The discharged me almost 4 hours later. I wasn't allowed in the hot springs and had to drink lots and lots of fluids---hence my 2 gallon a day H2O spree---but as I got in the car I remembered something.
Romance doesn't mean happy and easy.
Romance is when I am screaming in pain and Zac rub my hand as he talks to the dispatcher on the phone. Romance is saying "Don't worry about the money, you're worth it." Romance is laughing in spite of the seriousness to ease my nervousness. Romance is driving your dehydrated and sick wife home while holding her hand. Romance is filling out medical paperwork so I can rest. Romance is staying up to make sure I fall asleep. Romance is getting up early to get me breakfast. So in that sense, I had a very romantic time away with my husband. My Zacy. My friend. My best friend.

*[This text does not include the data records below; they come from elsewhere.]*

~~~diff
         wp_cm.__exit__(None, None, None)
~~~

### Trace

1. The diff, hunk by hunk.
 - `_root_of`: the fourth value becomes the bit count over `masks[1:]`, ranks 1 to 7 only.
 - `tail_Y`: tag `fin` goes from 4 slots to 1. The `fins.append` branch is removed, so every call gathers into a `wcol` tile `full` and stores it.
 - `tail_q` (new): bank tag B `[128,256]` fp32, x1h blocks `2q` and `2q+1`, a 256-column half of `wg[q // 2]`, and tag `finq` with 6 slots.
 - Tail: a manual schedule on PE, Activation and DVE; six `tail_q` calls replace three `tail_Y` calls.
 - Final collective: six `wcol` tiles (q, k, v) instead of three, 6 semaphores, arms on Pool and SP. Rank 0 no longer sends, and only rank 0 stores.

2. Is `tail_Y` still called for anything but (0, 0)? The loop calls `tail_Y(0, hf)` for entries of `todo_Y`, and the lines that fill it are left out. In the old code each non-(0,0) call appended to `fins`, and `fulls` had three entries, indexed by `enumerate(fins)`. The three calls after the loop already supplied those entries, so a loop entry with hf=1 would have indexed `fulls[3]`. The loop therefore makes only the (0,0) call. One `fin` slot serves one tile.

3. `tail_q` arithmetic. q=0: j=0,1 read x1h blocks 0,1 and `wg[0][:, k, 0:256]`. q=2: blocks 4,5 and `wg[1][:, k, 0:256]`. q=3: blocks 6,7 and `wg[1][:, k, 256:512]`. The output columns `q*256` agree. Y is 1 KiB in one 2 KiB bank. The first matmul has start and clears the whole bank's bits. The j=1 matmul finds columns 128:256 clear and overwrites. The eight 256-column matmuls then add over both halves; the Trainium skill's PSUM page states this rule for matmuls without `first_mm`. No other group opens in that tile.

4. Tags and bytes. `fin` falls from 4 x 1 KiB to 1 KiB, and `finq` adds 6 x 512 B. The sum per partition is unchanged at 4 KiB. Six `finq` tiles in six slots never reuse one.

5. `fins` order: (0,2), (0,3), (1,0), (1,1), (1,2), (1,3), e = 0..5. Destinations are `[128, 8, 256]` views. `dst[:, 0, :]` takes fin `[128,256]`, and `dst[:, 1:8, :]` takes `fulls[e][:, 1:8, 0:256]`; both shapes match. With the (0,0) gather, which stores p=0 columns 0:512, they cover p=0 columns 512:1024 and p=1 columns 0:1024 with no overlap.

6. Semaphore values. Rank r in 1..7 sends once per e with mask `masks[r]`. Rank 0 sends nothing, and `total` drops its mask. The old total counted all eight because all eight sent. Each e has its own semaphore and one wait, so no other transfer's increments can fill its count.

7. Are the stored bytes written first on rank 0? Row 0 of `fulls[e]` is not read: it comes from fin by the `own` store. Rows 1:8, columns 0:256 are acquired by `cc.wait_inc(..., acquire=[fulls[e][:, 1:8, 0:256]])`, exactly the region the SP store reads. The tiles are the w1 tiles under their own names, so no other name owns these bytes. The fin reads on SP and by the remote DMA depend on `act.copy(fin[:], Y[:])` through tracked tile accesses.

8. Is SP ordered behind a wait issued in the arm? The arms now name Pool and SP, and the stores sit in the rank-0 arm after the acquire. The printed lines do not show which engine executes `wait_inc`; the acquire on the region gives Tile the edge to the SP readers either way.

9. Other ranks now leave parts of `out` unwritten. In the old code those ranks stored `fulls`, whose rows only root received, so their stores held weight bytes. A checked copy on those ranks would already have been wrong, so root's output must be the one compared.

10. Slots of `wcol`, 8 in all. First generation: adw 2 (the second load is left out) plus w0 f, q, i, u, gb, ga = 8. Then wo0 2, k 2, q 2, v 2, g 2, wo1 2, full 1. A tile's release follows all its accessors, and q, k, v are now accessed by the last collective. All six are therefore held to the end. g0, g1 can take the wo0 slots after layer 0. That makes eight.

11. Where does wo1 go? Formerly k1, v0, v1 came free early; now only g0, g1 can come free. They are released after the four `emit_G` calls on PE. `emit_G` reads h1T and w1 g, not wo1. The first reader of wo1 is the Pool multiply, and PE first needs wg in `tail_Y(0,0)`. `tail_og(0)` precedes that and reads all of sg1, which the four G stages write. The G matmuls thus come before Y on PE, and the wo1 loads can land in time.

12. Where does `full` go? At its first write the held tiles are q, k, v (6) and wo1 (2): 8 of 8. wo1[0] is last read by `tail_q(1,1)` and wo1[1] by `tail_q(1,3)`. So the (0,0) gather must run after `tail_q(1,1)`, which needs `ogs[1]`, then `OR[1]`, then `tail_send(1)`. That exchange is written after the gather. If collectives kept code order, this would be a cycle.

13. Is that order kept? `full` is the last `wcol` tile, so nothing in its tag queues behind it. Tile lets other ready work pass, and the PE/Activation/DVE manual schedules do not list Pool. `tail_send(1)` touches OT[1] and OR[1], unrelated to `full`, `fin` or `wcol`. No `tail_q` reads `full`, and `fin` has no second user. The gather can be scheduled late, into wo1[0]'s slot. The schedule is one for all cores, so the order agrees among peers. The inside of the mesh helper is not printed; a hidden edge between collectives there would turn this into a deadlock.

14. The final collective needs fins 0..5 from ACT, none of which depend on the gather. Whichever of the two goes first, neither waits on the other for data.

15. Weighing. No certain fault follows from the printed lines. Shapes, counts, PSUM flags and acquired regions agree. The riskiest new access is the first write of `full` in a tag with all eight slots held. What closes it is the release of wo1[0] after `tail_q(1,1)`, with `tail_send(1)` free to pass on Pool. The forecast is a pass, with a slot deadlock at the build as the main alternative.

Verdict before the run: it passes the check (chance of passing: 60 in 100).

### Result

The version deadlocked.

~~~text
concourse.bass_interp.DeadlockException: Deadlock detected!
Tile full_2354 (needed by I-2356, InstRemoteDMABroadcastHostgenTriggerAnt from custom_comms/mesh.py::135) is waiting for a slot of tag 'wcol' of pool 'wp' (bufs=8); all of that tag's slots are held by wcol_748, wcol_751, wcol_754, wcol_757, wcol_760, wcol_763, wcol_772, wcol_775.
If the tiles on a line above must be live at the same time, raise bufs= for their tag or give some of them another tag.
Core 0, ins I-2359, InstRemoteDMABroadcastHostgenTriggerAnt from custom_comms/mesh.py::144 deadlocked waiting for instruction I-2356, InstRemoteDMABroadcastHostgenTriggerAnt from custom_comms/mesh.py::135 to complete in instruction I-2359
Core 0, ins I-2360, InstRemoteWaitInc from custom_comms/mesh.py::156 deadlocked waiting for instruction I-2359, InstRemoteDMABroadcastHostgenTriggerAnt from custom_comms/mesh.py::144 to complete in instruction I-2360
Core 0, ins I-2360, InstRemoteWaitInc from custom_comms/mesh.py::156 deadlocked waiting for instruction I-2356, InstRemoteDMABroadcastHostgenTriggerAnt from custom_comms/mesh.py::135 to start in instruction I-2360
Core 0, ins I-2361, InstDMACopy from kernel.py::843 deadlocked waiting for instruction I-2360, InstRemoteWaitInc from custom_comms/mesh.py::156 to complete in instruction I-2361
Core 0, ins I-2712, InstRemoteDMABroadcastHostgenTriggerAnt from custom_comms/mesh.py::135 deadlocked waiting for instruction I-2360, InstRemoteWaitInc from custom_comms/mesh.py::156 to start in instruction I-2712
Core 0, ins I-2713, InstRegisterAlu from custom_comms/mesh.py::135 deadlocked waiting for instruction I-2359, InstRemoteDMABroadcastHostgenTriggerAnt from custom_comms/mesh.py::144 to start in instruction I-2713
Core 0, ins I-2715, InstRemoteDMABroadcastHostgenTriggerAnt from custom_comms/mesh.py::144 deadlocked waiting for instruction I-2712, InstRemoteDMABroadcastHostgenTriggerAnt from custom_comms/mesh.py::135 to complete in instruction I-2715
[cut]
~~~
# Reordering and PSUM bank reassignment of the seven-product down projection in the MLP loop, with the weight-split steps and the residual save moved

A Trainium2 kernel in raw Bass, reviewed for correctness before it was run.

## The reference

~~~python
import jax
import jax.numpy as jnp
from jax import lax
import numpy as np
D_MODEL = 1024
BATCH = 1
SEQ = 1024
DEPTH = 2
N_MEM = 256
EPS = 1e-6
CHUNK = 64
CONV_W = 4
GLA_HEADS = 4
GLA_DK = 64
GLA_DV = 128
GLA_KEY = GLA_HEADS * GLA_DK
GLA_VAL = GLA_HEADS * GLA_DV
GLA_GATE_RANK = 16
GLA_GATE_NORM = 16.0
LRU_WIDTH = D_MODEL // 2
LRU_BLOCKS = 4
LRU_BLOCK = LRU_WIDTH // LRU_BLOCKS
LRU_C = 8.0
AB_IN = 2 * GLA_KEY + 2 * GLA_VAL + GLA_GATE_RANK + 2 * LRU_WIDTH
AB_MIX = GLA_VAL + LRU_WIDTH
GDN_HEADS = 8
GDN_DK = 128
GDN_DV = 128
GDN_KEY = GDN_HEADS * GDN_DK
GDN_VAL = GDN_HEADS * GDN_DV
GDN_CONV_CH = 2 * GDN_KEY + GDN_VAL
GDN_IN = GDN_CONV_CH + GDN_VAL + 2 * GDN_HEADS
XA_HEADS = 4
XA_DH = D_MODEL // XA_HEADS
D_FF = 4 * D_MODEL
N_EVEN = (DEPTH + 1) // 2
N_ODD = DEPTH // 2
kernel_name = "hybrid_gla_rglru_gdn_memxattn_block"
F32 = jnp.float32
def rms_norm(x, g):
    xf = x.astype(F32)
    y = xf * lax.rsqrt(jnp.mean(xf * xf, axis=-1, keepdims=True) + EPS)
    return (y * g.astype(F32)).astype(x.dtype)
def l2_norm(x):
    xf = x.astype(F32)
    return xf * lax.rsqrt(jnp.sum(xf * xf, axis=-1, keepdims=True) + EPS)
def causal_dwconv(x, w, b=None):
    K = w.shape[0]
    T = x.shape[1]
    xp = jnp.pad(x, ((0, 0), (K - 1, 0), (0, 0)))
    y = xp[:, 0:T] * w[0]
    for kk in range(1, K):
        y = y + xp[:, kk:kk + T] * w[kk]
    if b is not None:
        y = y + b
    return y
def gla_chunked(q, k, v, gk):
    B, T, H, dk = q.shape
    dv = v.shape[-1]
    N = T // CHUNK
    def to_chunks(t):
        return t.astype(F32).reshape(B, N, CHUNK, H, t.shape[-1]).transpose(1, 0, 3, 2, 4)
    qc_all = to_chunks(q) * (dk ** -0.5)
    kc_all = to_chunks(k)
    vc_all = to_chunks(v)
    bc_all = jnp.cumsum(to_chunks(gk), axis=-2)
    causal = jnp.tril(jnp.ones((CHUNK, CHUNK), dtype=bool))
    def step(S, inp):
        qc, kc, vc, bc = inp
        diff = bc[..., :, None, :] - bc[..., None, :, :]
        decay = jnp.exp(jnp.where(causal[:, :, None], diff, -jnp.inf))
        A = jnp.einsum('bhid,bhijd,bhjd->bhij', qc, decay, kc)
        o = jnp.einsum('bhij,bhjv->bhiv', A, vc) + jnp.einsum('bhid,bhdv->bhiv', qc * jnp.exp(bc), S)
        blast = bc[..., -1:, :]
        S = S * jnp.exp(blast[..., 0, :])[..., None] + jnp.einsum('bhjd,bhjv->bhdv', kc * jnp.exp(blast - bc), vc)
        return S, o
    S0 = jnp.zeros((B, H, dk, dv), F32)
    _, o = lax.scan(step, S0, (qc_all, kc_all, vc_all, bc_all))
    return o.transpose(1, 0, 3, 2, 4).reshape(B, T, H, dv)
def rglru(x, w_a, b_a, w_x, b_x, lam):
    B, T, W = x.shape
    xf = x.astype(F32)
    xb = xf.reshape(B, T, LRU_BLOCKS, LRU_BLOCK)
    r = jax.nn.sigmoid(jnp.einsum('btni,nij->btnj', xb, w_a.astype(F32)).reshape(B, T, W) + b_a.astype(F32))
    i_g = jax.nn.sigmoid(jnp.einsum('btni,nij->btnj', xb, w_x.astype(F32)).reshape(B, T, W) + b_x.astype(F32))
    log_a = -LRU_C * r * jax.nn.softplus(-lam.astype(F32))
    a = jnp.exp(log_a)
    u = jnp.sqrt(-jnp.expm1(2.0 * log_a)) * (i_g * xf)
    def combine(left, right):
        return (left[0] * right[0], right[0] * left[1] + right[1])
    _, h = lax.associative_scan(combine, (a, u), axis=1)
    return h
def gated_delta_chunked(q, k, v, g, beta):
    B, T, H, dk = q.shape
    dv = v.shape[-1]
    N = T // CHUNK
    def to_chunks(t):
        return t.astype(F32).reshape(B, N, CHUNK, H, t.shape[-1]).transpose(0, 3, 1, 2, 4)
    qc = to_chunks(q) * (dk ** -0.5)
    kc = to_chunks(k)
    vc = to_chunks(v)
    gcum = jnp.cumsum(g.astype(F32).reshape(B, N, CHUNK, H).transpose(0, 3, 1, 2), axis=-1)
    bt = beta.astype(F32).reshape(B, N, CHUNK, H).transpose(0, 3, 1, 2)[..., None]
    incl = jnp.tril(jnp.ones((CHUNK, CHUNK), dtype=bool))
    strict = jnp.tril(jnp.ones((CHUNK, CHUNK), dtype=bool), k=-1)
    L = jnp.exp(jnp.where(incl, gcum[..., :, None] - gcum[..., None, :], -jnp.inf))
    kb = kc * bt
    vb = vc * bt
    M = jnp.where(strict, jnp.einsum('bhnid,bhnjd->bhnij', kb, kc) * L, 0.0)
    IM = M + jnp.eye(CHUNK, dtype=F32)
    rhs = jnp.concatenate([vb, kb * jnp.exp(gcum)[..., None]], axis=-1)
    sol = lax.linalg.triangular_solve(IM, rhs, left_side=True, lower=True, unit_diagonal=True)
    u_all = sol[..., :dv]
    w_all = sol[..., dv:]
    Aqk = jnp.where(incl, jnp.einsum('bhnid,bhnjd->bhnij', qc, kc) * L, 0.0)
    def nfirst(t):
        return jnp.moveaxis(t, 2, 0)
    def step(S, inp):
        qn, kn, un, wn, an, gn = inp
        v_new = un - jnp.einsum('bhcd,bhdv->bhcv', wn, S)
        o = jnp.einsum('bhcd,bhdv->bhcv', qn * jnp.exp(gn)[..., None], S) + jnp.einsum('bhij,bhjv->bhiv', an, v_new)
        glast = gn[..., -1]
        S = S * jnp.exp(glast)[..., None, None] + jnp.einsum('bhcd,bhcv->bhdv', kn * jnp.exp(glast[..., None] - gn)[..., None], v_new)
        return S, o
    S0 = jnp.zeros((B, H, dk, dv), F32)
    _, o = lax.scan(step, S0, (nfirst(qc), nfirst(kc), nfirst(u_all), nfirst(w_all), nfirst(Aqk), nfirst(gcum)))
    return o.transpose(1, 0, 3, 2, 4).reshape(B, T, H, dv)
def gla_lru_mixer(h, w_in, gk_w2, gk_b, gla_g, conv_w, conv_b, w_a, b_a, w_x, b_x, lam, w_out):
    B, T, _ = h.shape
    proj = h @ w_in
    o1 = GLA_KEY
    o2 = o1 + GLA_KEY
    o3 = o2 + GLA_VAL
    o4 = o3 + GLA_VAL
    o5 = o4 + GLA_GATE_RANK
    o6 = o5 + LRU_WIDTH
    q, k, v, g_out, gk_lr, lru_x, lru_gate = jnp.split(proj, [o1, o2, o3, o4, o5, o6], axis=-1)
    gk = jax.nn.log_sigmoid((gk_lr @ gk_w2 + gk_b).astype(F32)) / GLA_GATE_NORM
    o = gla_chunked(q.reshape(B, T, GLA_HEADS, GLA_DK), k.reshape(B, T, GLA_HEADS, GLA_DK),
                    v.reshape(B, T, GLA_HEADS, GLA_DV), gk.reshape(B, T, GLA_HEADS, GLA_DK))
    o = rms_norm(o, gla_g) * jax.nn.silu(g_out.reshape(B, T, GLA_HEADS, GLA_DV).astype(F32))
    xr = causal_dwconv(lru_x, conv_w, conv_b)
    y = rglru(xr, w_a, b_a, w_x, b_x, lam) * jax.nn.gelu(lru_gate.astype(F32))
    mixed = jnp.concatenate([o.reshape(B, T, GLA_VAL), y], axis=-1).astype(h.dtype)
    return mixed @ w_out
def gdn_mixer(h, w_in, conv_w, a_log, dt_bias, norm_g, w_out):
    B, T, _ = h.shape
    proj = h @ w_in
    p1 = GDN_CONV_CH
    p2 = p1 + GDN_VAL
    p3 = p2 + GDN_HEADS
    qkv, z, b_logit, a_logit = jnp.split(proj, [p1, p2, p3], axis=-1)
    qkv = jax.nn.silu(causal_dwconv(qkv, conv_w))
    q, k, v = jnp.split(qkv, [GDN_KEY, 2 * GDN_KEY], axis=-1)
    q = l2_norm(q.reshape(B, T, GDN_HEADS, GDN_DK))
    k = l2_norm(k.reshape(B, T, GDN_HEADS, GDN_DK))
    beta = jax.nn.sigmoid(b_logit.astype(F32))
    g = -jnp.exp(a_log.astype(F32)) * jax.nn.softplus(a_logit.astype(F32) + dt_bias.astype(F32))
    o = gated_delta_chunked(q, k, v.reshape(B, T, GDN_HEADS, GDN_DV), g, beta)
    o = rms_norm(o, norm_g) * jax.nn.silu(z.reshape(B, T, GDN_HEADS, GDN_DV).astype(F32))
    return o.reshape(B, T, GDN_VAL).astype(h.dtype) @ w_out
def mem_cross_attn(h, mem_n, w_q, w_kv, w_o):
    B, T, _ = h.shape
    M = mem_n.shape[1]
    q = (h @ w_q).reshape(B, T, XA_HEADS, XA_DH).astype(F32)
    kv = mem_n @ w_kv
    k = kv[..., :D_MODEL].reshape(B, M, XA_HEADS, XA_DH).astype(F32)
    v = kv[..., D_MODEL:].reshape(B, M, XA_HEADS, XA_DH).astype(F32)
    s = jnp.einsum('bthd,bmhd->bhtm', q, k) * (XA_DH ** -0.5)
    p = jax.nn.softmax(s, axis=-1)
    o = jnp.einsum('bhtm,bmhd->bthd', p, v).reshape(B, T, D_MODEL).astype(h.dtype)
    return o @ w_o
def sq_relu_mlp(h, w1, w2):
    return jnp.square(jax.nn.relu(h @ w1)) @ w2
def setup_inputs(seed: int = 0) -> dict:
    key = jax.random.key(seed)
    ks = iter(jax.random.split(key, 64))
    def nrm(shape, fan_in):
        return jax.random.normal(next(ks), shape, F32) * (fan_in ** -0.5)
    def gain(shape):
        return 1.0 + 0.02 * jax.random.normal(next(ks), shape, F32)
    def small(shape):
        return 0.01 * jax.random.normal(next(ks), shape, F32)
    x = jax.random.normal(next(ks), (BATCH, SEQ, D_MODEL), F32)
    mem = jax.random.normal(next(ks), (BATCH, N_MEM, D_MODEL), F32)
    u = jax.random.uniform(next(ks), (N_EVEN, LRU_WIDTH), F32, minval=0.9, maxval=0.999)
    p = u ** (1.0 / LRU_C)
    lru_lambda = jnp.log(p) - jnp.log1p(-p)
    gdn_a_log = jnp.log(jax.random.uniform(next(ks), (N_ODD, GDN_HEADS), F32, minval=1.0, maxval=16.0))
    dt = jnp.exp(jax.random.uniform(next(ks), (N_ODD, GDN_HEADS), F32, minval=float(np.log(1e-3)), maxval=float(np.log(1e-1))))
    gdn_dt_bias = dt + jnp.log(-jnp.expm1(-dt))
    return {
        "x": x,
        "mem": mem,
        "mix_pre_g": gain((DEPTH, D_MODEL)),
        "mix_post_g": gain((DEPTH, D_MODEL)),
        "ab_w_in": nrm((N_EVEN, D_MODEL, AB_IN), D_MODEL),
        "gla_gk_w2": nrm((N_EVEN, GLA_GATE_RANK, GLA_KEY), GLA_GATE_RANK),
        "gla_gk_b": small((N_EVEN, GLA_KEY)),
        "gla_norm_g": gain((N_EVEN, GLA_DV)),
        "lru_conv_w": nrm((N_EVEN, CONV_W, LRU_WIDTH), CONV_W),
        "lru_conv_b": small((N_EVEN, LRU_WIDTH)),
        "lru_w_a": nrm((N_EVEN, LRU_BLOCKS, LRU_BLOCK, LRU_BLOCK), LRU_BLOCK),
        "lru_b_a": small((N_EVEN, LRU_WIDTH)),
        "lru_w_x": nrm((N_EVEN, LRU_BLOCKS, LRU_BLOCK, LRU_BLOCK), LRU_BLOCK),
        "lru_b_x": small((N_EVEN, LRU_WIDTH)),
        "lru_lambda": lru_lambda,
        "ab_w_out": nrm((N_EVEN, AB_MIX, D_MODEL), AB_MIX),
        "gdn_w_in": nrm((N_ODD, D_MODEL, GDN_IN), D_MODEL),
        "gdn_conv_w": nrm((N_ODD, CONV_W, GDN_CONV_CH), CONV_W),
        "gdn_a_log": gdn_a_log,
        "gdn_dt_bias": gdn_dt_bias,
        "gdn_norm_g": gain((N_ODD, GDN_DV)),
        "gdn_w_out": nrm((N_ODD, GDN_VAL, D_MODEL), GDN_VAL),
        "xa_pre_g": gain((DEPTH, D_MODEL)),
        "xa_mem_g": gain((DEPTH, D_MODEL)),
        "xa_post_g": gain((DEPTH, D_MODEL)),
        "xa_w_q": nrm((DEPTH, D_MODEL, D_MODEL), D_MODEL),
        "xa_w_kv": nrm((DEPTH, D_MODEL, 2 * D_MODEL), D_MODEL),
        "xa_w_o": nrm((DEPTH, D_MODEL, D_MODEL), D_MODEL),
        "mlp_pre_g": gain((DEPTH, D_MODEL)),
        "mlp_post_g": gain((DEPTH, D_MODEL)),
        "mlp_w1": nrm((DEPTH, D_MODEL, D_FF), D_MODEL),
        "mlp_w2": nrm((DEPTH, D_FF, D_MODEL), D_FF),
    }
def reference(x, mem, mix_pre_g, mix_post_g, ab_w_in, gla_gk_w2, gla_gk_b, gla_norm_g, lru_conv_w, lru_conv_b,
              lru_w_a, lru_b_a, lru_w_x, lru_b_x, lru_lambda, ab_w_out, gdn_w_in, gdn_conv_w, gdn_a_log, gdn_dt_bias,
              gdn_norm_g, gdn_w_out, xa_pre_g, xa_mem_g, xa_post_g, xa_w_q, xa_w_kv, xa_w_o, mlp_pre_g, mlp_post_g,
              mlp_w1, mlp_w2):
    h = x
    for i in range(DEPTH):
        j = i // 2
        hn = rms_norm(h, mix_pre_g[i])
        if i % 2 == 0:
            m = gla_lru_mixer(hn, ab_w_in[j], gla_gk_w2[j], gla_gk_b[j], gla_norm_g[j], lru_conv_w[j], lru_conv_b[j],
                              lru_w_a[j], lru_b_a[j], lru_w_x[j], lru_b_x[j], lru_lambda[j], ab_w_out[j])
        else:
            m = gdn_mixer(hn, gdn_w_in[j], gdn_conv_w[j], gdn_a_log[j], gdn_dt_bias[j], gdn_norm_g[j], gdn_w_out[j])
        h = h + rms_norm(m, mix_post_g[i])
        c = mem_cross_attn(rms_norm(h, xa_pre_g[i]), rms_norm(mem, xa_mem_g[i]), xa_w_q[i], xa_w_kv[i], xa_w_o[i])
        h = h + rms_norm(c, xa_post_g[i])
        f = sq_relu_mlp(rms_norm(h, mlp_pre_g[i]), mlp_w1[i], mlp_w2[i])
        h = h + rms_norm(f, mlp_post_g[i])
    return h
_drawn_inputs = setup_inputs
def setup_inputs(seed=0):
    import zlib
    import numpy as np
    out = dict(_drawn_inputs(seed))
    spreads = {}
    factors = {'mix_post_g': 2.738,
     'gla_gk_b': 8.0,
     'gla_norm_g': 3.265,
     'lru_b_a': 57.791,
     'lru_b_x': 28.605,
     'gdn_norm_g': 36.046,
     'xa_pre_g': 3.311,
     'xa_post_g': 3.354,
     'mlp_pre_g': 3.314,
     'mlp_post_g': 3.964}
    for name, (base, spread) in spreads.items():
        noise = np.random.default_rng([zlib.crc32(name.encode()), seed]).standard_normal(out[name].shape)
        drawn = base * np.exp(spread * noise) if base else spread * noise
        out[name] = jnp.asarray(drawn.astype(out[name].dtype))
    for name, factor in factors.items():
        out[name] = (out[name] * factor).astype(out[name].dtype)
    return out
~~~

I was told I had a viral infection (stomach) along with being severely dehydrated and my body could not absorb the water as I was lacking severely in potassium. It was horrific. I drink 2 gallons a day so I never have to experience that again.
One of my regulars at work said "Oh yeah, my brother died from that..."
I had romance in a new way this weekend. I learned that I have to take care of my body more than taking care of other "stuff." That our body actually does need water!! Maybe one day we'll go back....
Seriously though... are you done drinking your glass of water?